» Action item
Search the listing below for the line containing "profiles | change |". From there through the line containing "The forecast of", transcribe every line exactly, both ends included.

▬▬▬

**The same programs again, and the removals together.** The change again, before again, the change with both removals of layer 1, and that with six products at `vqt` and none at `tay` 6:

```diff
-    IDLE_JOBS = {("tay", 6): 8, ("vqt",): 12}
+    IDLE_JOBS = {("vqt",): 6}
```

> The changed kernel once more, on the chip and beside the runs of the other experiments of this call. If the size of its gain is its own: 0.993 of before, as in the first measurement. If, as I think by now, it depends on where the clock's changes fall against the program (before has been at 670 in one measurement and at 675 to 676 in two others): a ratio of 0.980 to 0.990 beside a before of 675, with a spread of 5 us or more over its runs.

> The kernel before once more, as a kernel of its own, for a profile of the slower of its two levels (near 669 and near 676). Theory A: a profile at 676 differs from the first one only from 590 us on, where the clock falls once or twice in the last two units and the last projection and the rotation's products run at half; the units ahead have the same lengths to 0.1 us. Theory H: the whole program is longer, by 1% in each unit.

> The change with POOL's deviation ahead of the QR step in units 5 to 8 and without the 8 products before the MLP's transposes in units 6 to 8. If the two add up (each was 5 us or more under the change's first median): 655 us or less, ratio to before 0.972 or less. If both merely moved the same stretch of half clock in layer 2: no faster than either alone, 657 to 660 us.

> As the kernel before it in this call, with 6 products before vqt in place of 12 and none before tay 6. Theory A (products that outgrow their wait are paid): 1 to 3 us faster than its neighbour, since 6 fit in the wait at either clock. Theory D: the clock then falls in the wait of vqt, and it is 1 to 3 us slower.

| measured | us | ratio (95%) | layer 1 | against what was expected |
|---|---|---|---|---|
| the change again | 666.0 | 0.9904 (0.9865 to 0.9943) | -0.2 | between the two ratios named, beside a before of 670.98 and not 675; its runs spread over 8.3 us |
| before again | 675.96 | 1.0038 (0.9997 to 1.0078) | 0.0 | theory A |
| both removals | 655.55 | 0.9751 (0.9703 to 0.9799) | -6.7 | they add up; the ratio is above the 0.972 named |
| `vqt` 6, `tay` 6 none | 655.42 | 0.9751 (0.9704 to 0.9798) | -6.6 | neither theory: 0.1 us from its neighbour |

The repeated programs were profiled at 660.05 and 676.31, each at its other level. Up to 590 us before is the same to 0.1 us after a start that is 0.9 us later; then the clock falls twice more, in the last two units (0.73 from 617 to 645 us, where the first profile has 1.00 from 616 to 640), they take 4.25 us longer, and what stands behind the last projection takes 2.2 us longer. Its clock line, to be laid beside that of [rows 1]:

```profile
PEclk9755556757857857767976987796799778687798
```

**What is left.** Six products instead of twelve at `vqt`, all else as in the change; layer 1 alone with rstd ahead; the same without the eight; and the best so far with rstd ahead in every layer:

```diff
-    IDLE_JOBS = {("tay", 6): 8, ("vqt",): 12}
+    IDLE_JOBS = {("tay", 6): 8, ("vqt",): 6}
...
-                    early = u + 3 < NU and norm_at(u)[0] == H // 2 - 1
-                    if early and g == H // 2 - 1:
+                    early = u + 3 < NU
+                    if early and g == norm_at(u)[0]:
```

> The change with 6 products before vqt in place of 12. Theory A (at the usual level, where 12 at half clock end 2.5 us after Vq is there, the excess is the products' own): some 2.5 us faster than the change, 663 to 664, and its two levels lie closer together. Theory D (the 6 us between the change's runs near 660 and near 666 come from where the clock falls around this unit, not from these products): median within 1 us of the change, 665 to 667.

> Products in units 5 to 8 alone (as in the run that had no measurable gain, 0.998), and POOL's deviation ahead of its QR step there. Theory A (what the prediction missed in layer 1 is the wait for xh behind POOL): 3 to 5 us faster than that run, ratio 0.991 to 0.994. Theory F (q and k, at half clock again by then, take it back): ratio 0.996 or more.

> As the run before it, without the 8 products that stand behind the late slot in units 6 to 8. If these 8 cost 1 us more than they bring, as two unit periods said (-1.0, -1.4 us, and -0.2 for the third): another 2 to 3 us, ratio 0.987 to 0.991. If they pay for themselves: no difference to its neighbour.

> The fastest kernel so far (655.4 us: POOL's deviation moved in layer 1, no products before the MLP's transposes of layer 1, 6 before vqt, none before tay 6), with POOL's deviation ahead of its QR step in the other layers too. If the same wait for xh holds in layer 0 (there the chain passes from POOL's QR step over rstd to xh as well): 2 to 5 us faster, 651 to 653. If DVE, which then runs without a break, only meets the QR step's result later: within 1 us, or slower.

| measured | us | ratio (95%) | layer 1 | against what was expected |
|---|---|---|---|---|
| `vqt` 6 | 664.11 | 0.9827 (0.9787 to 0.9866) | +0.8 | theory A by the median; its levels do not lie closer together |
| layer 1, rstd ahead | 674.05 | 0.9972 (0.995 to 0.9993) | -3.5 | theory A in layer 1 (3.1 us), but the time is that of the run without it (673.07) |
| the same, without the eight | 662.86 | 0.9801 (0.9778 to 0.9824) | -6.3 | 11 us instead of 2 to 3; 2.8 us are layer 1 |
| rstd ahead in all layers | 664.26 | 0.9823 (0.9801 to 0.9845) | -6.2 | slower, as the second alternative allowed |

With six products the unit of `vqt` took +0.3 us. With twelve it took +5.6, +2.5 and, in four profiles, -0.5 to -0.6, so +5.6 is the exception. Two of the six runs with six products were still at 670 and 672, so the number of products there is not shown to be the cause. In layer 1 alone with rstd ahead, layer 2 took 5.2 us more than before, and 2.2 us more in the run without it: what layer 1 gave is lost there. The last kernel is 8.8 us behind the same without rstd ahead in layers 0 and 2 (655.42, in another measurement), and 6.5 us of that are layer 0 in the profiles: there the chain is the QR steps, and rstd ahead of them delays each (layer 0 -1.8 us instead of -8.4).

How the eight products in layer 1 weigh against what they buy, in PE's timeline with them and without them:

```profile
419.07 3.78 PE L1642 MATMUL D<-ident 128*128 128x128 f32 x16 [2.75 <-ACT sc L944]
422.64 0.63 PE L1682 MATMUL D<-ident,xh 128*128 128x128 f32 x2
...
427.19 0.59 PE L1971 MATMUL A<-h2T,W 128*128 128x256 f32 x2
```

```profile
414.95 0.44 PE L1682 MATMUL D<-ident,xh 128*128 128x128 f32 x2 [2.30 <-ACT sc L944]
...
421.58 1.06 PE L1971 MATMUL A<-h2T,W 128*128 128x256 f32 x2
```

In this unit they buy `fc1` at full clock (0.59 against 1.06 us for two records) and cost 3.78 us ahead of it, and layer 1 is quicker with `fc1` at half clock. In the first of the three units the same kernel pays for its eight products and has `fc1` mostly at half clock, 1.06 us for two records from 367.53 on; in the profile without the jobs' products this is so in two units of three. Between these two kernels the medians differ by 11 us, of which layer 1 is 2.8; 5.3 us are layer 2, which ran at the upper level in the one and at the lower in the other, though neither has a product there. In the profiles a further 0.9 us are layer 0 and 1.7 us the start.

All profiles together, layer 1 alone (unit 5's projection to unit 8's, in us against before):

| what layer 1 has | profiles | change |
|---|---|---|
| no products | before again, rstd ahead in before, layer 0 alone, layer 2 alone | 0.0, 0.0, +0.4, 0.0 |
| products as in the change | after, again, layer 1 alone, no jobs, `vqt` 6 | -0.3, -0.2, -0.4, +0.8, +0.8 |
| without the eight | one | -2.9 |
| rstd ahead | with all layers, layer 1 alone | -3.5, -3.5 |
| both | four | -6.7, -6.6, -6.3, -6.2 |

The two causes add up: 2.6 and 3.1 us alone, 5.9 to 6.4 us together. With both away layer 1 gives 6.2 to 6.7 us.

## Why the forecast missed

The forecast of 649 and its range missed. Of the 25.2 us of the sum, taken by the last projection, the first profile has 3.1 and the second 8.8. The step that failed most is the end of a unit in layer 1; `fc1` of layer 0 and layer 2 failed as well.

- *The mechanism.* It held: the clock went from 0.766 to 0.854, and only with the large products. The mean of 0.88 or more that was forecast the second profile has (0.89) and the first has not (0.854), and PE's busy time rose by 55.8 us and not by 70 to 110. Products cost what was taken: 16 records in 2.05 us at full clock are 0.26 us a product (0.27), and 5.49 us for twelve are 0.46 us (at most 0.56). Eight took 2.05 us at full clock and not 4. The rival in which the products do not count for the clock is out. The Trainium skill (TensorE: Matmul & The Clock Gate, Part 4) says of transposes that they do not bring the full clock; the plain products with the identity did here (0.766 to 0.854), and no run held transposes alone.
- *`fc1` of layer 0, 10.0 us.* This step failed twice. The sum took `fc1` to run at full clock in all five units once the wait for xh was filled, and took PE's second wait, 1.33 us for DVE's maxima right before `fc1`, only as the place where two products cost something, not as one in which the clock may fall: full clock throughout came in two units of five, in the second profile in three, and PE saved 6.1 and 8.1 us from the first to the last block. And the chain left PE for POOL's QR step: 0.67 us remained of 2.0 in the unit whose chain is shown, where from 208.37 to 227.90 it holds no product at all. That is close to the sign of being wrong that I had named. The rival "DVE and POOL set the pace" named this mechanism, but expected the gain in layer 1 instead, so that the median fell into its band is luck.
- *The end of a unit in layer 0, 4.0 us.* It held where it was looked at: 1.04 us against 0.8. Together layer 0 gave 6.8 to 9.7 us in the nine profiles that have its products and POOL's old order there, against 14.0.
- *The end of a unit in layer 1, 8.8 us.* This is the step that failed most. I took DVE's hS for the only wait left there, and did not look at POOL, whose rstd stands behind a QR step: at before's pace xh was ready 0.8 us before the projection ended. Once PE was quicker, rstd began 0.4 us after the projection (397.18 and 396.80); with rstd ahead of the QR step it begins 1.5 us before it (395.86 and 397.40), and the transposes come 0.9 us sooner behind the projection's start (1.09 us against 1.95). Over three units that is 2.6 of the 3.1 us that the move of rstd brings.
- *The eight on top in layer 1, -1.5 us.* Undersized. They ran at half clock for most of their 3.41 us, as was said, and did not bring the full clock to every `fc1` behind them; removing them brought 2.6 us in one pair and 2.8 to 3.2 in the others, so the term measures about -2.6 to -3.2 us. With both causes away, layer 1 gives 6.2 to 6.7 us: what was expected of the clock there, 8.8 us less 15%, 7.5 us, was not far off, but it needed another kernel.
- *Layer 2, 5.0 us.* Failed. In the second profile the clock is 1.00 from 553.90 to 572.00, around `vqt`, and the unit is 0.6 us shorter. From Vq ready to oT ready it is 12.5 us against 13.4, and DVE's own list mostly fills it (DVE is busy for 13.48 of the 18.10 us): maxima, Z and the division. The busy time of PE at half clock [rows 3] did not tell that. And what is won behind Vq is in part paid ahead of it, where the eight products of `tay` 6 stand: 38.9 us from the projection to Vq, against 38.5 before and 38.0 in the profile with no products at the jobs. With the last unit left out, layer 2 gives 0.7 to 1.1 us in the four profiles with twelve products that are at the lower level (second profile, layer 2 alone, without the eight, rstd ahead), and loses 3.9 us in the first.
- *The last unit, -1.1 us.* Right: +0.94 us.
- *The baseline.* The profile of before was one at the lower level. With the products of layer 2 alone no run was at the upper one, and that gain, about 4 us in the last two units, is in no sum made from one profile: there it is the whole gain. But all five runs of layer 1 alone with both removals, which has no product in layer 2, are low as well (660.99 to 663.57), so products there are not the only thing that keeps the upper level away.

▬▬▬

» Output for this exercise
| what layer 1 has | profiles | change |
|---|---|---|
| no products | before again, rstd ahead in before, layer 0 alone, layer 2 alone | 0.0, 0.0, +0.4, 0.0 |
| products as in the change | after, again, layer 1 alone, no jobs, `vqt` 6 | -0.3, -0.2, -0.4, +0.8, +0.8 |
| without the eight | one | -2.9 |
| rstd ahead | with all layers, layer 1 alone | -3.5, -3.5 |
| both | four | -6.7, -6.6, -6.3, -6.2 |

The two causes add up: 2.6 and 3.1 us alone, 5.9 to 6.4 us together. With both away layer 1 gives 6.2 to 6.7 us.

## Why the forecast missed

The forecast of 649 and its range missed. Of the 25.2 us of the sum, taken by the last projection, the first profile has 3.1 and the second 8.8. The step that failed most is the end of a unit in layer 1; `fc1` of layer 0 and layer 2 failed as well.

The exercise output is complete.